━━━━━ Task inputs ━━━━━

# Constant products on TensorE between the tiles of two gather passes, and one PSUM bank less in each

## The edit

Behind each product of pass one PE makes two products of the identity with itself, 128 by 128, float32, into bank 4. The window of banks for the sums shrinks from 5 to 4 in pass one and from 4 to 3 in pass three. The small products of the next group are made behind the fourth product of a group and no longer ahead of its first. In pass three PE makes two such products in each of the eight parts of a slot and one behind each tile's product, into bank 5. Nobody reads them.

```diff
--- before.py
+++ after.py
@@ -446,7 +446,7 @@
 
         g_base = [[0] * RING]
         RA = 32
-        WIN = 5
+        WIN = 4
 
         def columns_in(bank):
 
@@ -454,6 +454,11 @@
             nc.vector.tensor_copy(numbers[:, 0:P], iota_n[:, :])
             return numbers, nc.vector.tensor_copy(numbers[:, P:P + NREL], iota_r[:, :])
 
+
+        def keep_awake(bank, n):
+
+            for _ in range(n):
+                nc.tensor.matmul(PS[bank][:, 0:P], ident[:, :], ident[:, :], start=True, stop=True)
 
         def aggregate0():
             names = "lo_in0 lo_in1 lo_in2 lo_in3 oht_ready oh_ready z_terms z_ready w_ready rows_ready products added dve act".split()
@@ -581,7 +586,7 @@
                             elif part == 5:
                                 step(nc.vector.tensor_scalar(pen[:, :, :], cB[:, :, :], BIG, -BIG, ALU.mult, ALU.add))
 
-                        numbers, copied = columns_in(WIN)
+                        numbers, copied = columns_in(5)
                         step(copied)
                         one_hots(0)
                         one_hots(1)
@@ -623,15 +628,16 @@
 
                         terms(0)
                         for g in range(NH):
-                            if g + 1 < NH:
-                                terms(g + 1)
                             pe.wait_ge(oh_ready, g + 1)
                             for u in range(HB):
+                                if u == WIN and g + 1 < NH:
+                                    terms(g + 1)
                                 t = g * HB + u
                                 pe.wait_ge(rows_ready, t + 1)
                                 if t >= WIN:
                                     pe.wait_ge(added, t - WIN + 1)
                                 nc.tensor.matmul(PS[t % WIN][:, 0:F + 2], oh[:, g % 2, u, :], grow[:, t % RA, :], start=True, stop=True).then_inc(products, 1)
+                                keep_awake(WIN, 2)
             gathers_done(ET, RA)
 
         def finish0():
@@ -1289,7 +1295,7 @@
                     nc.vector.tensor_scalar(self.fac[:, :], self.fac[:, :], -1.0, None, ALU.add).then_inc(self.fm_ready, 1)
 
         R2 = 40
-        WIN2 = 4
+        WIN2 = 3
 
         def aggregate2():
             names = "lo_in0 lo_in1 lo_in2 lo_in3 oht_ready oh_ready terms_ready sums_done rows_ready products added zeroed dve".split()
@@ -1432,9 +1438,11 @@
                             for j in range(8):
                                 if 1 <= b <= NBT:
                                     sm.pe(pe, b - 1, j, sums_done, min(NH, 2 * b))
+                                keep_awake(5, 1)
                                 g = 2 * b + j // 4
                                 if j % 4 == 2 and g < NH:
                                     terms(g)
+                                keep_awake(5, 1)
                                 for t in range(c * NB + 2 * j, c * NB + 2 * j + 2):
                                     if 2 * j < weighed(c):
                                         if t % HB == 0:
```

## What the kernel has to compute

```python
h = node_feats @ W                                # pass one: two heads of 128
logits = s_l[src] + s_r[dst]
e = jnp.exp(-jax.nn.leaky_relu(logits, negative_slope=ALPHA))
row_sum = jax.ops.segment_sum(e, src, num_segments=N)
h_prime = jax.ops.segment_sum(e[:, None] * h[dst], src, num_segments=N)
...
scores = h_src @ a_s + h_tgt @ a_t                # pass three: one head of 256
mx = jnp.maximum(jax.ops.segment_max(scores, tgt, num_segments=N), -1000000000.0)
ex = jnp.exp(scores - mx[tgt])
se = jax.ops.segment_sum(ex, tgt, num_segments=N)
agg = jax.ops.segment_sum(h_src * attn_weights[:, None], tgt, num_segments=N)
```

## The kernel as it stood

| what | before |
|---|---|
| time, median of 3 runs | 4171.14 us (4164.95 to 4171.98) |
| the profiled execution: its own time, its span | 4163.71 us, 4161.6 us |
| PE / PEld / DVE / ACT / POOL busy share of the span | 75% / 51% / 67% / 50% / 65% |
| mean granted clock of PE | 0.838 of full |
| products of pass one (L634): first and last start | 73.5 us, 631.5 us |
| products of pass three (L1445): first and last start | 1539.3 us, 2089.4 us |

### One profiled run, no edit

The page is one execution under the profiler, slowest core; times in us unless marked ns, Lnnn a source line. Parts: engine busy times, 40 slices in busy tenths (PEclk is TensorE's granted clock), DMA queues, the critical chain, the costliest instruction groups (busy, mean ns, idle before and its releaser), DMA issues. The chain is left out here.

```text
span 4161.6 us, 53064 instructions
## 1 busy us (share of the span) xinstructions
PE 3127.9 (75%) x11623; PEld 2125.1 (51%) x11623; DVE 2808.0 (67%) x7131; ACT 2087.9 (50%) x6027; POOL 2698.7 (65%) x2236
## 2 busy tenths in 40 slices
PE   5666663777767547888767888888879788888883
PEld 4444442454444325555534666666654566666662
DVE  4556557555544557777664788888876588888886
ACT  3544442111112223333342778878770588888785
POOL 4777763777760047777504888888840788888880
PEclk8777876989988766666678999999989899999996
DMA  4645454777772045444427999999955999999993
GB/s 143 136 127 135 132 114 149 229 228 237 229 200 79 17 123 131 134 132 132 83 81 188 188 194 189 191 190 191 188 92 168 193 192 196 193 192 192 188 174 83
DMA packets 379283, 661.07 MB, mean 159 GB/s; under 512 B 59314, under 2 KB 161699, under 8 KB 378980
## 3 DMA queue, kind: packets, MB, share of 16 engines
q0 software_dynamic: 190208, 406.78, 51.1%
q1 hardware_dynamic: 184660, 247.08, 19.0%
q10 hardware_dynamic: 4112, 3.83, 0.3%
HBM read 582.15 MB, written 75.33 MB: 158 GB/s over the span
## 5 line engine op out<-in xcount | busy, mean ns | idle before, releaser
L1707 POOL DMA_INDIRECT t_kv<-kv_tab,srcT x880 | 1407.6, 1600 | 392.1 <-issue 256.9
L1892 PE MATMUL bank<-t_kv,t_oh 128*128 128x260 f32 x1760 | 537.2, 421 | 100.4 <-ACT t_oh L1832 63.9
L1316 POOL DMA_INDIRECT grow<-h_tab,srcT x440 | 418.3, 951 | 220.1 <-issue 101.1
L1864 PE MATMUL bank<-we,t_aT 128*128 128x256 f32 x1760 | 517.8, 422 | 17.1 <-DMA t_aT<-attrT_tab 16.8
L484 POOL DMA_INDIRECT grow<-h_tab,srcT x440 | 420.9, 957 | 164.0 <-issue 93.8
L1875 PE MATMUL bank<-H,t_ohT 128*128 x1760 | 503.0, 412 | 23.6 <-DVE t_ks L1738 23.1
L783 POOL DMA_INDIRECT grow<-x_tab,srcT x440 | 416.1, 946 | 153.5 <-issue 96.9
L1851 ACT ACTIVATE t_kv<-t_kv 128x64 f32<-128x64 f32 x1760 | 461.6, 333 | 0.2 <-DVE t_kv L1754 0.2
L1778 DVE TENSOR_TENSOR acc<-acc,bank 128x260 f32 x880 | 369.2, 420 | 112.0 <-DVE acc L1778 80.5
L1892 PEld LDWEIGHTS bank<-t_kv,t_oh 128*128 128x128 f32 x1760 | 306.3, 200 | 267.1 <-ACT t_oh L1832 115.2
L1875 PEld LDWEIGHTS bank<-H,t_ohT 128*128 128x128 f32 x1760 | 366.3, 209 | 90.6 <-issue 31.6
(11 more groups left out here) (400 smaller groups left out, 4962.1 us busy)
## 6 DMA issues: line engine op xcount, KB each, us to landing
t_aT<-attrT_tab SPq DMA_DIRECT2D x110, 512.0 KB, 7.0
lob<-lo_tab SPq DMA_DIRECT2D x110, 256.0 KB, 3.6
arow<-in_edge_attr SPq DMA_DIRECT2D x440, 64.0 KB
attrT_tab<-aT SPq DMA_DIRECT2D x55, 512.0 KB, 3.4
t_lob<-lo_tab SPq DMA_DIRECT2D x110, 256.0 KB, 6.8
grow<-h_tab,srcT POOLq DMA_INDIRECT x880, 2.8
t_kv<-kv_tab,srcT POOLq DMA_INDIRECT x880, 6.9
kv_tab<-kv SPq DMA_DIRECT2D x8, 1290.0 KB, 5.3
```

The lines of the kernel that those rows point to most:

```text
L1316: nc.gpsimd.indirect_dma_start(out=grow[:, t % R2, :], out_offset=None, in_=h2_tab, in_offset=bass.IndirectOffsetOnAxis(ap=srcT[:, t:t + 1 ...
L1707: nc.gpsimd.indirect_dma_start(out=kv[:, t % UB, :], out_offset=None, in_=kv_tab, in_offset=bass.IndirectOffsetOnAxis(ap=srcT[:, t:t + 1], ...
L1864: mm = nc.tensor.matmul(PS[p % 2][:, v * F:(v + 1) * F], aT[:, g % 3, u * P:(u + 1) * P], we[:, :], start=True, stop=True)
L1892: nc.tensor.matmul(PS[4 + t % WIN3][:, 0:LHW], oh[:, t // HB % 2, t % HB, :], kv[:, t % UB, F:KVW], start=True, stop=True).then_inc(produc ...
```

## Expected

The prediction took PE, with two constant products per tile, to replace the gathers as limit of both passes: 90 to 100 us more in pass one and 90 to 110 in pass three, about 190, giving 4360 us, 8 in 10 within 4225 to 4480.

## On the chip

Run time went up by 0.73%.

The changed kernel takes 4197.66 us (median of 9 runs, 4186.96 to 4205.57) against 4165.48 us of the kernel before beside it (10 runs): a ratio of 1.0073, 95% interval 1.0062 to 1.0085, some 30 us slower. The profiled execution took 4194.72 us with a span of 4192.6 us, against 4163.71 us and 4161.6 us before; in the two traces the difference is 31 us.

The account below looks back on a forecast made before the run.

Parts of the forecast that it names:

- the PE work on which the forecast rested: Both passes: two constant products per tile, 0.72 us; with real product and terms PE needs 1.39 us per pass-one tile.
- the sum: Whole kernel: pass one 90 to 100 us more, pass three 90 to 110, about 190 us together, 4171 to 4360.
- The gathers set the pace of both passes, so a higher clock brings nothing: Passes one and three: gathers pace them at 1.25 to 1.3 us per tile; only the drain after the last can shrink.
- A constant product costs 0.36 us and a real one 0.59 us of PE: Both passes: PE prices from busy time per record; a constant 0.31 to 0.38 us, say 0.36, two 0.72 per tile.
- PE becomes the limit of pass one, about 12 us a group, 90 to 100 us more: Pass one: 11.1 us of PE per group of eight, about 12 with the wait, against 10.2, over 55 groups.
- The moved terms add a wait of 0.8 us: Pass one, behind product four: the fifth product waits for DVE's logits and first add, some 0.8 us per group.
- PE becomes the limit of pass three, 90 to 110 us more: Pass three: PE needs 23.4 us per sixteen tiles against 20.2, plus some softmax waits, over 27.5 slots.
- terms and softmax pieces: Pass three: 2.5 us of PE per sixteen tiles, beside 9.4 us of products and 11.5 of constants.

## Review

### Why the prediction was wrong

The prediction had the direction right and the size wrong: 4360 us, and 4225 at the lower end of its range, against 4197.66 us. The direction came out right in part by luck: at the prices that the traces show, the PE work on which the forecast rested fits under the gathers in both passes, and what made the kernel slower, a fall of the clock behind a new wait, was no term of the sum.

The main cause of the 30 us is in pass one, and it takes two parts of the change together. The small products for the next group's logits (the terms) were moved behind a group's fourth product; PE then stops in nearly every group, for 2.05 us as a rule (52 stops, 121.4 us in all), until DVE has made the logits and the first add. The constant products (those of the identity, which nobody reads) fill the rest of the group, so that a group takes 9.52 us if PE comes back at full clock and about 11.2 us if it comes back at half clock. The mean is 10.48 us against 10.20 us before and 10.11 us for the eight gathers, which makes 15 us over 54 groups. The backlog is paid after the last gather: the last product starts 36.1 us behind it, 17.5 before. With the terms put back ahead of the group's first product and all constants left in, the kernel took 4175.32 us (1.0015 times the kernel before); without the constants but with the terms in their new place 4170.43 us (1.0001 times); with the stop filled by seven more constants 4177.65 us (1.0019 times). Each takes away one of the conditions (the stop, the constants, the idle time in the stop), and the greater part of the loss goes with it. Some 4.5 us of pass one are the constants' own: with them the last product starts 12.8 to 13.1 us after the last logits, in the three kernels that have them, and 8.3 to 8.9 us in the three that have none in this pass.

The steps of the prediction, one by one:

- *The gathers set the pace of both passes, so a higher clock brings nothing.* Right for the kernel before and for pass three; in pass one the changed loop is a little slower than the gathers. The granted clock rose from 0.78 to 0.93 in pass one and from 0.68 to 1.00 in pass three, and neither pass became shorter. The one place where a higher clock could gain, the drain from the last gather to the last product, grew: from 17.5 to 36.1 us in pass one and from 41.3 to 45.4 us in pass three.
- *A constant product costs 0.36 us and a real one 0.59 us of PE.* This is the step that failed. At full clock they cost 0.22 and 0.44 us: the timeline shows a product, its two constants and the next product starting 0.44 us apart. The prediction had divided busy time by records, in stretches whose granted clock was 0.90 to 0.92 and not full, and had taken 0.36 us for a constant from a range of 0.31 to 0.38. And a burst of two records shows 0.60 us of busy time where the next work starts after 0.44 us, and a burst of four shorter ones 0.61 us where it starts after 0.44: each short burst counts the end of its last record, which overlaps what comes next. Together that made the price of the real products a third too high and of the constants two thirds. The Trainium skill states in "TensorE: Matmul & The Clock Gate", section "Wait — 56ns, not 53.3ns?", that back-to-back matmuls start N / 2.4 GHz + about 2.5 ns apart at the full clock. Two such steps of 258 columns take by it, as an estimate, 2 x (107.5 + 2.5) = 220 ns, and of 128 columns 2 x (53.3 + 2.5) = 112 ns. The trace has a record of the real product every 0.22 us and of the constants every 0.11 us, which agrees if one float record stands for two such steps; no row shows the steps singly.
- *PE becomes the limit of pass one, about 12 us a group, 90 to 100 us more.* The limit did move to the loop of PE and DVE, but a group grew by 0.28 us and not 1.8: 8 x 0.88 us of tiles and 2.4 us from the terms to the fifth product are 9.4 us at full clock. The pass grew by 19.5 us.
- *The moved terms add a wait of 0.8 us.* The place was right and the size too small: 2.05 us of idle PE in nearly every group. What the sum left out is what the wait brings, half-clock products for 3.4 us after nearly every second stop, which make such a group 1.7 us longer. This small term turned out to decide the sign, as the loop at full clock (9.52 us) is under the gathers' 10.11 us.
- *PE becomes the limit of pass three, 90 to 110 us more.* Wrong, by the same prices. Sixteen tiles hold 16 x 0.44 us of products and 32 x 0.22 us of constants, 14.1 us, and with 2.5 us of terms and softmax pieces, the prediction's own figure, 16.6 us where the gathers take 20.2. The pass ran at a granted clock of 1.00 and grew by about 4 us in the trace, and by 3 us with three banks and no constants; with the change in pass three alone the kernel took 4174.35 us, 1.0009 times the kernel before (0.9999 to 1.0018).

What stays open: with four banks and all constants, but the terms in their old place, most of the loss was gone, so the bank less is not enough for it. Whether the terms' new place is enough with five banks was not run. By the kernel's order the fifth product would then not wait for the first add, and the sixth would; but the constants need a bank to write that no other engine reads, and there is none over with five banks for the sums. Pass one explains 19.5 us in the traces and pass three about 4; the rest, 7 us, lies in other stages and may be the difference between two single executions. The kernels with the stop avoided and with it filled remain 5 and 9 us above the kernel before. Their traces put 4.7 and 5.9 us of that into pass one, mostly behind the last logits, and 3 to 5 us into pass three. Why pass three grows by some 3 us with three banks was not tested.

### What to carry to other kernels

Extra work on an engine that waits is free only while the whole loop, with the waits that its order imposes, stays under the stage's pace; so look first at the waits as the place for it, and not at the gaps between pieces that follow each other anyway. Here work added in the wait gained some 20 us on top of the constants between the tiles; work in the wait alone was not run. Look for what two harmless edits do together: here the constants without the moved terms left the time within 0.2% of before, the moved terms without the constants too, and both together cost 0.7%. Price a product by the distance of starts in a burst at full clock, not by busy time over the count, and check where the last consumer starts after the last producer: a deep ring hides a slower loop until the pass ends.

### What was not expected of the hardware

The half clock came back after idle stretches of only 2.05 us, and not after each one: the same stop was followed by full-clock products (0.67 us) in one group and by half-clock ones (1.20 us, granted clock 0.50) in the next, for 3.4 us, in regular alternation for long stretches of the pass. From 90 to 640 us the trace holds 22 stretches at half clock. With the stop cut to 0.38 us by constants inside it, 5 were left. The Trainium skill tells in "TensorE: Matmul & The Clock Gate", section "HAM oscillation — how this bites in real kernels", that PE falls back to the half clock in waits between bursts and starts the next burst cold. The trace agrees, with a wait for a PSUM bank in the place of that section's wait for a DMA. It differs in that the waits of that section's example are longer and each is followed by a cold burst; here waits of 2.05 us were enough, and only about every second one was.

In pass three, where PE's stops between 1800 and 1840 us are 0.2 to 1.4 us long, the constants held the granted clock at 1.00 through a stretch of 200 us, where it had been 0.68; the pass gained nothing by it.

━━━━━

### Work to complete
Look back at the entries above and repeat, unchanged, every line from the line holding "- A constant" through the line holding "- The moved".

### Response
- A constant product costs 0.36 us and a real one 0.59 us of PE: Both passes: PE prices from busy time per record; a constant 0.31 to 0.38 us, say 0.36, two 0.72 per tile.
- PE becomes the limit of pass one, about 12 us a group, 90 to 100 us more: Pass one: 11.1 us of PE per group of eight, about 12 with the wait, against 10.2, over 55 groups.
- The moved terms add a wait of 0.8 us: Pass one, behind product four: the fifth product waits for DVE's logits and first add, some 0.8 us per group.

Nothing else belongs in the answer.